→ Records drawn from a dataset
==================================================

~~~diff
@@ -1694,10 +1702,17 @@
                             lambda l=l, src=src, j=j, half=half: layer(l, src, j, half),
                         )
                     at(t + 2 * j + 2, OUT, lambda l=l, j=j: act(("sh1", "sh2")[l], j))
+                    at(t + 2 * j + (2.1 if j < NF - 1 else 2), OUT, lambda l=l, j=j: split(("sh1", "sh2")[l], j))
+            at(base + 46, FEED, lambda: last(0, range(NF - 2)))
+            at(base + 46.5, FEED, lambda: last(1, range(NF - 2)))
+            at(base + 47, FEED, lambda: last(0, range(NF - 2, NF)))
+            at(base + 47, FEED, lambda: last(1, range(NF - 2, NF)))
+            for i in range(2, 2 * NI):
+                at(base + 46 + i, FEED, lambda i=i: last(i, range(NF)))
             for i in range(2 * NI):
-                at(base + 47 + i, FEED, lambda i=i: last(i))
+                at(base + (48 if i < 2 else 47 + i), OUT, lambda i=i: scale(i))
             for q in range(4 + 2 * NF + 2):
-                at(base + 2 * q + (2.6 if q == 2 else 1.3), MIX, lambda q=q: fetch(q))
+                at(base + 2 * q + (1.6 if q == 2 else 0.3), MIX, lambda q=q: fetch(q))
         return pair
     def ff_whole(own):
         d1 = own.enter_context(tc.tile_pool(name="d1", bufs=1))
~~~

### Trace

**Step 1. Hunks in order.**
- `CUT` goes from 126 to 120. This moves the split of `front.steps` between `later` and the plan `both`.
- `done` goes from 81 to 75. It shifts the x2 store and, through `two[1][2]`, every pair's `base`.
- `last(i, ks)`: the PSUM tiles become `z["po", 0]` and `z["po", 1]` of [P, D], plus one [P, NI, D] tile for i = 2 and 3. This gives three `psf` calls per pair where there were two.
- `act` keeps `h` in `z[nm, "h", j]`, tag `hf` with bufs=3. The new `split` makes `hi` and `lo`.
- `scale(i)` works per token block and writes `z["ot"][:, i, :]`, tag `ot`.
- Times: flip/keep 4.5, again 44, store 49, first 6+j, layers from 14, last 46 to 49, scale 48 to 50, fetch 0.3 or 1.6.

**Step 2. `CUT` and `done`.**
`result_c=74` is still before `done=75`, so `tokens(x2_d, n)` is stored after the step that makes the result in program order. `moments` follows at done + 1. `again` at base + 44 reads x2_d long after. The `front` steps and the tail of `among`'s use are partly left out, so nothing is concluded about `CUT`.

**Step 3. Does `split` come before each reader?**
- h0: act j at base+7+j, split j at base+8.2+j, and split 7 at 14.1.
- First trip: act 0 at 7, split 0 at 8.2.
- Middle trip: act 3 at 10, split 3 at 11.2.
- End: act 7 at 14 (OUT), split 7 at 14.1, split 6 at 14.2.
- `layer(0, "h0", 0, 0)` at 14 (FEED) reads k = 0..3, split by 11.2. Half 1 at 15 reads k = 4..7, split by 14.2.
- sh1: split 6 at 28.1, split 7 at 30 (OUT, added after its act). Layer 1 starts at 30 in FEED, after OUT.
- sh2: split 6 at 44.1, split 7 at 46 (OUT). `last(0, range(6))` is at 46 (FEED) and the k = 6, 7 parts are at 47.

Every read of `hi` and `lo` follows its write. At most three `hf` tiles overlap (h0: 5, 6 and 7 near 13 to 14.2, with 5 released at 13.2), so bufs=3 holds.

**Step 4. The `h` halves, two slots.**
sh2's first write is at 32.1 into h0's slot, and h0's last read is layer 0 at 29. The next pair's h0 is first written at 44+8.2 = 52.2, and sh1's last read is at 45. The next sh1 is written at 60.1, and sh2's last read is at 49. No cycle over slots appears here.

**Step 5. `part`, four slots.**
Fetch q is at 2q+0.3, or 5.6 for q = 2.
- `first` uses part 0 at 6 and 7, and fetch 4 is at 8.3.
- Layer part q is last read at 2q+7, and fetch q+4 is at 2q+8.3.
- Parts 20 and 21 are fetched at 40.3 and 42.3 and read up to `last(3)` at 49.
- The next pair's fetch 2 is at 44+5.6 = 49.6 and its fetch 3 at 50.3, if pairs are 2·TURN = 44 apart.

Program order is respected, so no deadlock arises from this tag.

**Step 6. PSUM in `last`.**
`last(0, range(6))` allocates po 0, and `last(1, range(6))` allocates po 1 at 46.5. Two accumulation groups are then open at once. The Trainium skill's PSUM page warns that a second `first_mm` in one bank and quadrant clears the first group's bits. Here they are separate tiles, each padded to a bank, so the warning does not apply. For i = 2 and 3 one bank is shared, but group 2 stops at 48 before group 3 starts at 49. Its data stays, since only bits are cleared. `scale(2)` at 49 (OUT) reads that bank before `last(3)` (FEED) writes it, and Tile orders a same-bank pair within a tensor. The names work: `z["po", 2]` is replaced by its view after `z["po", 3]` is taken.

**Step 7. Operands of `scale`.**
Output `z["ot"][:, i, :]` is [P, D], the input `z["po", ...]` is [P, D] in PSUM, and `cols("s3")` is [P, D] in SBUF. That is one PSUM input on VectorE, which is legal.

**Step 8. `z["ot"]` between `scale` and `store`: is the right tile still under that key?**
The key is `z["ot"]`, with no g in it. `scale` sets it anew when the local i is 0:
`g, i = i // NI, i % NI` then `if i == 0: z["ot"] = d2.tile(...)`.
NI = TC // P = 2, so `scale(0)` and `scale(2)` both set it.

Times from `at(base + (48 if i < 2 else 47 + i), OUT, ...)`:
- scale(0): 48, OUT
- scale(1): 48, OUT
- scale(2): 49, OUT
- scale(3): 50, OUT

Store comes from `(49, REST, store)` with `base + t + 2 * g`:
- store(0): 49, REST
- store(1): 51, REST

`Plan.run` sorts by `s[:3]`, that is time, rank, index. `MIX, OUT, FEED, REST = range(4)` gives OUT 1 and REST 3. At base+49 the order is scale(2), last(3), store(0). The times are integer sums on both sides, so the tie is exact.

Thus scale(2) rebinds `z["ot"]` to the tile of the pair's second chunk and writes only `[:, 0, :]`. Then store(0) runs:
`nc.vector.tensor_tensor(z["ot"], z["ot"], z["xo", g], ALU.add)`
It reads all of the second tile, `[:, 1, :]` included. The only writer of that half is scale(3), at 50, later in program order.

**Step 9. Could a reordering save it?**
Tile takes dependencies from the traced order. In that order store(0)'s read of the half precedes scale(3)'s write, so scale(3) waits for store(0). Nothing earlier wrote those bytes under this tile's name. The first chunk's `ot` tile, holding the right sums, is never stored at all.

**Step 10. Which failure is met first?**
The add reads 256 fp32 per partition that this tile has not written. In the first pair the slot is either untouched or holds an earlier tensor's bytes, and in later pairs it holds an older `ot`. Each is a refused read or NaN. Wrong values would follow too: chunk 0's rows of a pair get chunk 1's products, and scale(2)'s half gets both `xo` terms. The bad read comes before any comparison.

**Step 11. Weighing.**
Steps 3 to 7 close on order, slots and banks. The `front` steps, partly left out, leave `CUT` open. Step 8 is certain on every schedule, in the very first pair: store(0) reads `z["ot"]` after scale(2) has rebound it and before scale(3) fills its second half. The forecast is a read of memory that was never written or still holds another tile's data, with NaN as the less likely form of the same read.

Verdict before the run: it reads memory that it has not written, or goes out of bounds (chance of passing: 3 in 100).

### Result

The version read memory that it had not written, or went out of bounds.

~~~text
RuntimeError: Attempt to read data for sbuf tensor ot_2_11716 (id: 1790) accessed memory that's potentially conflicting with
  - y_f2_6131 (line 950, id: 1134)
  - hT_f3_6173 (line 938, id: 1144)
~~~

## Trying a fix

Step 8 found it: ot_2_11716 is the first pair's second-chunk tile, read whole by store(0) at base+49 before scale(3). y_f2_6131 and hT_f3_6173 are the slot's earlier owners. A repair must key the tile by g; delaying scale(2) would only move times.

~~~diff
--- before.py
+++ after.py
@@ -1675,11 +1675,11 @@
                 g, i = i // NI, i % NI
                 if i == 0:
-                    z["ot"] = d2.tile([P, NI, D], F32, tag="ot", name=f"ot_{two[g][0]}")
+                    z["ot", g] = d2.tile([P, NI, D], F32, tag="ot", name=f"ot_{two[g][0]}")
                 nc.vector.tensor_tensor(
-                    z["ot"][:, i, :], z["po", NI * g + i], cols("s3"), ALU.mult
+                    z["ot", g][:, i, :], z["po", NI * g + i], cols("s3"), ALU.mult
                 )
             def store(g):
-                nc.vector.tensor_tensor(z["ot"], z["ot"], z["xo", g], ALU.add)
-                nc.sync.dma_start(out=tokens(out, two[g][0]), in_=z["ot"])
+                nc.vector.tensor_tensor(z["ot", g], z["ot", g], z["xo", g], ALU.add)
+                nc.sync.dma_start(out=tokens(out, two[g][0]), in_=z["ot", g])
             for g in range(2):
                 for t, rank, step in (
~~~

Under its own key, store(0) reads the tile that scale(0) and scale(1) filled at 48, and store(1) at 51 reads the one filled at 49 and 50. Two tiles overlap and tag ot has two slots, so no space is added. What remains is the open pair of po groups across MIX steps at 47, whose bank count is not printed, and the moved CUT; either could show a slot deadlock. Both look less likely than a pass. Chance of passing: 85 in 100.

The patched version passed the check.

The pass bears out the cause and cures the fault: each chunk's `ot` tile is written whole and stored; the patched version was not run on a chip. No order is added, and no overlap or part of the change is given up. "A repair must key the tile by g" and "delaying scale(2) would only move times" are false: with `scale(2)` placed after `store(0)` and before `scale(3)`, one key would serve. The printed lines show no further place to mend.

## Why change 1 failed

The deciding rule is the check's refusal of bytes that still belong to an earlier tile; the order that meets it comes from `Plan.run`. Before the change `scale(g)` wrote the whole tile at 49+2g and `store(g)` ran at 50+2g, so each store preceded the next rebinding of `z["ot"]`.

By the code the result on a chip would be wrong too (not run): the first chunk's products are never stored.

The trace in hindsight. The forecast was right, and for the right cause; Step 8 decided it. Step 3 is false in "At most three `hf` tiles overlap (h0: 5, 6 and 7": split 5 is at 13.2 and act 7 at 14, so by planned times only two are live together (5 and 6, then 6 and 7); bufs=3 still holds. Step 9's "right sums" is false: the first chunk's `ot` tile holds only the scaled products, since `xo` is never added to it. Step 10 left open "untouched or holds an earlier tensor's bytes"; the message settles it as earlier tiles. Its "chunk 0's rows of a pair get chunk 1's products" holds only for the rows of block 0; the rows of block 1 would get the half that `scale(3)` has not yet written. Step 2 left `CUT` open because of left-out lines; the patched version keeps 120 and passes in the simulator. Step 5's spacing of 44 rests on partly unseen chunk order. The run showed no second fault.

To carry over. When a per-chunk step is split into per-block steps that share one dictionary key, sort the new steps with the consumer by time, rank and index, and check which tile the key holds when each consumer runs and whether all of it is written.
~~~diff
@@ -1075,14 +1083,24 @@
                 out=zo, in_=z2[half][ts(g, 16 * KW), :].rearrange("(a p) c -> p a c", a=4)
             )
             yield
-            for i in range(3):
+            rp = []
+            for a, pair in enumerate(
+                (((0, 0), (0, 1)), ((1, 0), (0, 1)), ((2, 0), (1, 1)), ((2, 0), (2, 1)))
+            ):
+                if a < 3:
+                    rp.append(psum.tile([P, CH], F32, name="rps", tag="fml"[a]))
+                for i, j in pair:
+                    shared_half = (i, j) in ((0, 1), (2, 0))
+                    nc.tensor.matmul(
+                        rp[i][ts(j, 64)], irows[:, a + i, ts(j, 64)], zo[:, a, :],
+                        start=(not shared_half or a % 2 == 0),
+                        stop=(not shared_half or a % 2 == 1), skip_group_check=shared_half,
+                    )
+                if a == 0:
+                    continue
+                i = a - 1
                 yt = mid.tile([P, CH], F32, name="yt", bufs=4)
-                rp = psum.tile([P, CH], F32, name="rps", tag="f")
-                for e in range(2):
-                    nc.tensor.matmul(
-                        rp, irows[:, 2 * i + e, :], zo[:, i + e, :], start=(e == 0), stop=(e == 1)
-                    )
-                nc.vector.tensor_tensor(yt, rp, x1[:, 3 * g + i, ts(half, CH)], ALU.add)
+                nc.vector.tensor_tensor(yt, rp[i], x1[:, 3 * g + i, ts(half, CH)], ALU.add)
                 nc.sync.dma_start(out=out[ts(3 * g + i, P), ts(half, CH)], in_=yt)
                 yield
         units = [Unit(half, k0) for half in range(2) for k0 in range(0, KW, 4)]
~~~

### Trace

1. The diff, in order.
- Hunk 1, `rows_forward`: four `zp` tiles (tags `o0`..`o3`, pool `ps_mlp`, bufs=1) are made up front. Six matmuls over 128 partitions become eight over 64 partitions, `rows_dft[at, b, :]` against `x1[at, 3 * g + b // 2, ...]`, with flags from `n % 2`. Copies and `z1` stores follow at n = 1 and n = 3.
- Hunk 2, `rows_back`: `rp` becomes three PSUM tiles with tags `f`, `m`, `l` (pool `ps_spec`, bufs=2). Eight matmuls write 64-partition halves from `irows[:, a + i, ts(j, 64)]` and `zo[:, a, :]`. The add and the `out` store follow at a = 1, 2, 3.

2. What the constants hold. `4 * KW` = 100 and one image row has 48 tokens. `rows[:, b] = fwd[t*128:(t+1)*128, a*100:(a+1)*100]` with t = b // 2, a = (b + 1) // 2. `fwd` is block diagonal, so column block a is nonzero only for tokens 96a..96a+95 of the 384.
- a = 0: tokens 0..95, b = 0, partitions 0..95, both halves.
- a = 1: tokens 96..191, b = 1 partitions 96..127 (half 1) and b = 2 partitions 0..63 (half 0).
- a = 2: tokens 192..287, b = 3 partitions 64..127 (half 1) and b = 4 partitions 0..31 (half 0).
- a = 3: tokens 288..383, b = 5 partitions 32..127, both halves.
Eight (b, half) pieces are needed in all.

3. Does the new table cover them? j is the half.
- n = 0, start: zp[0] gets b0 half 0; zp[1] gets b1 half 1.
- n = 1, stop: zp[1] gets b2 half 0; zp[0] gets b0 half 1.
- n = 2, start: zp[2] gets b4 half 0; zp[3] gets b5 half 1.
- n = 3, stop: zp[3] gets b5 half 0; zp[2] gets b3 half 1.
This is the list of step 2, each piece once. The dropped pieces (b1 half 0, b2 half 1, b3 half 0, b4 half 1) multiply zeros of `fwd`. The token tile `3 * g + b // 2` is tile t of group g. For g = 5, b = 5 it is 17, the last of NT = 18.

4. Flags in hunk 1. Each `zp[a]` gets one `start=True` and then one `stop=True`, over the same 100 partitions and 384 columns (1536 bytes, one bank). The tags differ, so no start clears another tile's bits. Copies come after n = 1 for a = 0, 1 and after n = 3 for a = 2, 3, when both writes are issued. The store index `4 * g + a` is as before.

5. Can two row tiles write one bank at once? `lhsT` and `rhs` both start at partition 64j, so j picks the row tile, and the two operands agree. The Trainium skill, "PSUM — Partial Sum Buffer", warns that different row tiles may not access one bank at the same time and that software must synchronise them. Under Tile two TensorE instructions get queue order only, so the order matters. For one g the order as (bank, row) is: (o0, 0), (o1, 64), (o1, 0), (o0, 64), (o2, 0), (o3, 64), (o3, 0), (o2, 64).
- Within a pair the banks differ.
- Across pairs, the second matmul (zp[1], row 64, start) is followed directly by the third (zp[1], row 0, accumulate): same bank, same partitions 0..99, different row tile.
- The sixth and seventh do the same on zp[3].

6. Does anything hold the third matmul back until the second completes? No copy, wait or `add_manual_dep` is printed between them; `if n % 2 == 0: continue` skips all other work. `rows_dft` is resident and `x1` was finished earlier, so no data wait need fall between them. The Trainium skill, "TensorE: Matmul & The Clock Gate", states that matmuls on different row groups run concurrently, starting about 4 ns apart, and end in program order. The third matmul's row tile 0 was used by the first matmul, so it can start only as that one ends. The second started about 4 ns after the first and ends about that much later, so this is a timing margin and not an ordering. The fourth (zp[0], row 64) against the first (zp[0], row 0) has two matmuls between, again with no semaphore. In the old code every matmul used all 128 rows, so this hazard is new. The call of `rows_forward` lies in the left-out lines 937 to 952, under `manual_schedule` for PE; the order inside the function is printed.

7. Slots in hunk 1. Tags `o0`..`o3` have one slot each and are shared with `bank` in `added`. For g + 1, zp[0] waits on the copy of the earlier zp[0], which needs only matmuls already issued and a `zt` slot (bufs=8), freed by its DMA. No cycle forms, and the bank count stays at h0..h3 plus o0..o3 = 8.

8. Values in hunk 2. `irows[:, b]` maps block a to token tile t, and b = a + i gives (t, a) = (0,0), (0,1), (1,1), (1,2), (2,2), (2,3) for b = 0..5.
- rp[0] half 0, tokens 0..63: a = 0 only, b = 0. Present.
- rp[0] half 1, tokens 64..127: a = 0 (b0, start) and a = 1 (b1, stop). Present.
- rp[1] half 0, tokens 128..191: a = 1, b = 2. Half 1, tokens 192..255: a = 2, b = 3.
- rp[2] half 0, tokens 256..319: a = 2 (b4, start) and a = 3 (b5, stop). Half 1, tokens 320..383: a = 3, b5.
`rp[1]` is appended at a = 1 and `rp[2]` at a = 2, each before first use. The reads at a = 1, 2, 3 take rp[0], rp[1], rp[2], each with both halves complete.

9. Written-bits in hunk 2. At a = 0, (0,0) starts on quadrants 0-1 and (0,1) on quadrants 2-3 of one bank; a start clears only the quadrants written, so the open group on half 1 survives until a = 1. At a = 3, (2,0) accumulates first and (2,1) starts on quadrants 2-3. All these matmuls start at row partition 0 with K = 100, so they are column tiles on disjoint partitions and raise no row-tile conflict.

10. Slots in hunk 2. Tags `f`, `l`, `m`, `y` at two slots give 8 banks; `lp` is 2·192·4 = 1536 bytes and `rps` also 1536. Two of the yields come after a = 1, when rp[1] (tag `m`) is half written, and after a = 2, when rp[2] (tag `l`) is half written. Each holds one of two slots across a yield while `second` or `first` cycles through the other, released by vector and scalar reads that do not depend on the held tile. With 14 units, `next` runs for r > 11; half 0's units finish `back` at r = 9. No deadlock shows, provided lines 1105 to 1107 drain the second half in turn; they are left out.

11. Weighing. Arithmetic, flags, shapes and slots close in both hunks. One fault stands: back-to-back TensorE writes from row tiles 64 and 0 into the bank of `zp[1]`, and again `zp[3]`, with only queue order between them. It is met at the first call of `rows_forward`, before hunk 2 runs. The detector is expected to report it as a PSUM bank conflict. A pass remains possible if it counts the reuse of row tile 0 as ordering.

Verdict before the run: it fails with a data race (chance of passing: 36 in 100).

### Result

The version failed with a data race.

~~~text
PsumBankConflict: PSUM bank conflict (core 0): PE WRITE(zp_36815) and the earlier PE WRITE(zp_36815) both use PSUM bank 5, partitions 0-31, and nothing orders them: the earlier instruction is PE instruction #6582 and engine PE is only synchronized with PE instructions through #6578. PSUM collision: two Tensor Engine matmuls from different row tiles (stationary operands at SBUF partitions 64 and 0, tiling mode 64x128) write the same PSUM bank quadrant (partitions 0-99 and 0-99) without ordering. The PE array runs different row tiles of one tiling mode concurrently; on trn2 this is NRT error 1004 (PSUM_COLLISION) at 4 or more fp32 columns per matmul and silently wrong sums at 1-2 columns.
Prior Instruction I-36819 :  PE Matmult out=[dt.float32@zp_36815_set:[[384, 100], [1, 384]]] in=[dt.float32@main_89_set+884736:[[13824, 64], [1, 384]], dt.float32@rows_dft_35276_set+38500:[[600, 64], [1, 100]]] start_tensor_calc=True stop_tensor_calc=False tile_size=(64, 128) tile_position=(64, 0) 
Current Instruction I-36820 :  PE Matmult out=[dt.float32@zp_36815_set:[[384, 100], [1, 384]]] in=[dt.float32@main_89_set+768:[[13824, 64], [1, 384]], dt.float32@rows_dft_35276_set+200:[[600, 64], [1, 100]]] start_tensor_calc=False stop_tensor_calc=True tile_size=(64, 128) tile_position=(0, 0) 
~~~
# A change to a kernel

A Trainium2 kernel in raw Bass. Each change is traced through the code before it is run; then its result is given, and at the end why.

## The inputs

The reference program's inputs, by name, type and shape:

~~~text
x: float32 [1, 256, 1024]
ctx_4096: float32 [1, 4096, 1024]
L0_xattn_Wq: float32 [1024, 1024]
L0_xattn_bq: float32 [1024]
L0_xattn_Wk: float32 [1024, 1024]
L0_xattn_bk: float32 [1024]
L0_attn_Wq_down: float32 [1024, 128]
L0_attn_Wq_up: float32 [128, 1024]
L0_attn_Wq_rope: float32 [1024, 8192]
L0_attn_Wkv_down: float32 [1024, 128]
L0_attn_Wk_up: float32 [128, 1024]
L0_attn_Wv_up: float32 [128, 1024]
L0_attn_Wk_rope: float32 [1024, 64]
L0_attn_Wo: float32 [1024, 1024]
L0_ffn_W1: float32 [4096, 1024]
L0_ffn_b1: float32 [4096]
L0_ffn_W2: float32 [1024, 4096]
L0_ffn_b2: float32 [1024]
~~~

==================================================

→ Assignment
Collect every line above that contains the word "queue".

→ Response for this exercise
5. Can two row tiles write one bank at once? `lhsT` and `rhs` both start at partition 64j, so j picks the row tile, and the two operands agree. The Trainium skill, "PSUM — Partial Sum Buffer", warns that different row tiles may not access one bank at the same time and that software must synchronise them. Under Tile two TensorE instructions get queue order only, so the order matters. For one g the order as (bank, row) is: (o0, 0), (o1, 64), (o1, 0), (o0, 64), (o2, 0), (o3, 64), (o3, 0), (o2, 64).
11. Weighing. Arithmetic, flags, shapes and slots close in both hunks. One fault stands: back-to-back TensorE writes from row tiles 64 and 0 into the bank of `zp[1]`, and again `zp[3]`, with only queue order between them. It is met at the first call of `rows_forward`, before hunk 2 runs. The detector is expected to report it as a PSUM bank conflict. A pass remains possible if it counts the reuse of row tile 0 as ordering.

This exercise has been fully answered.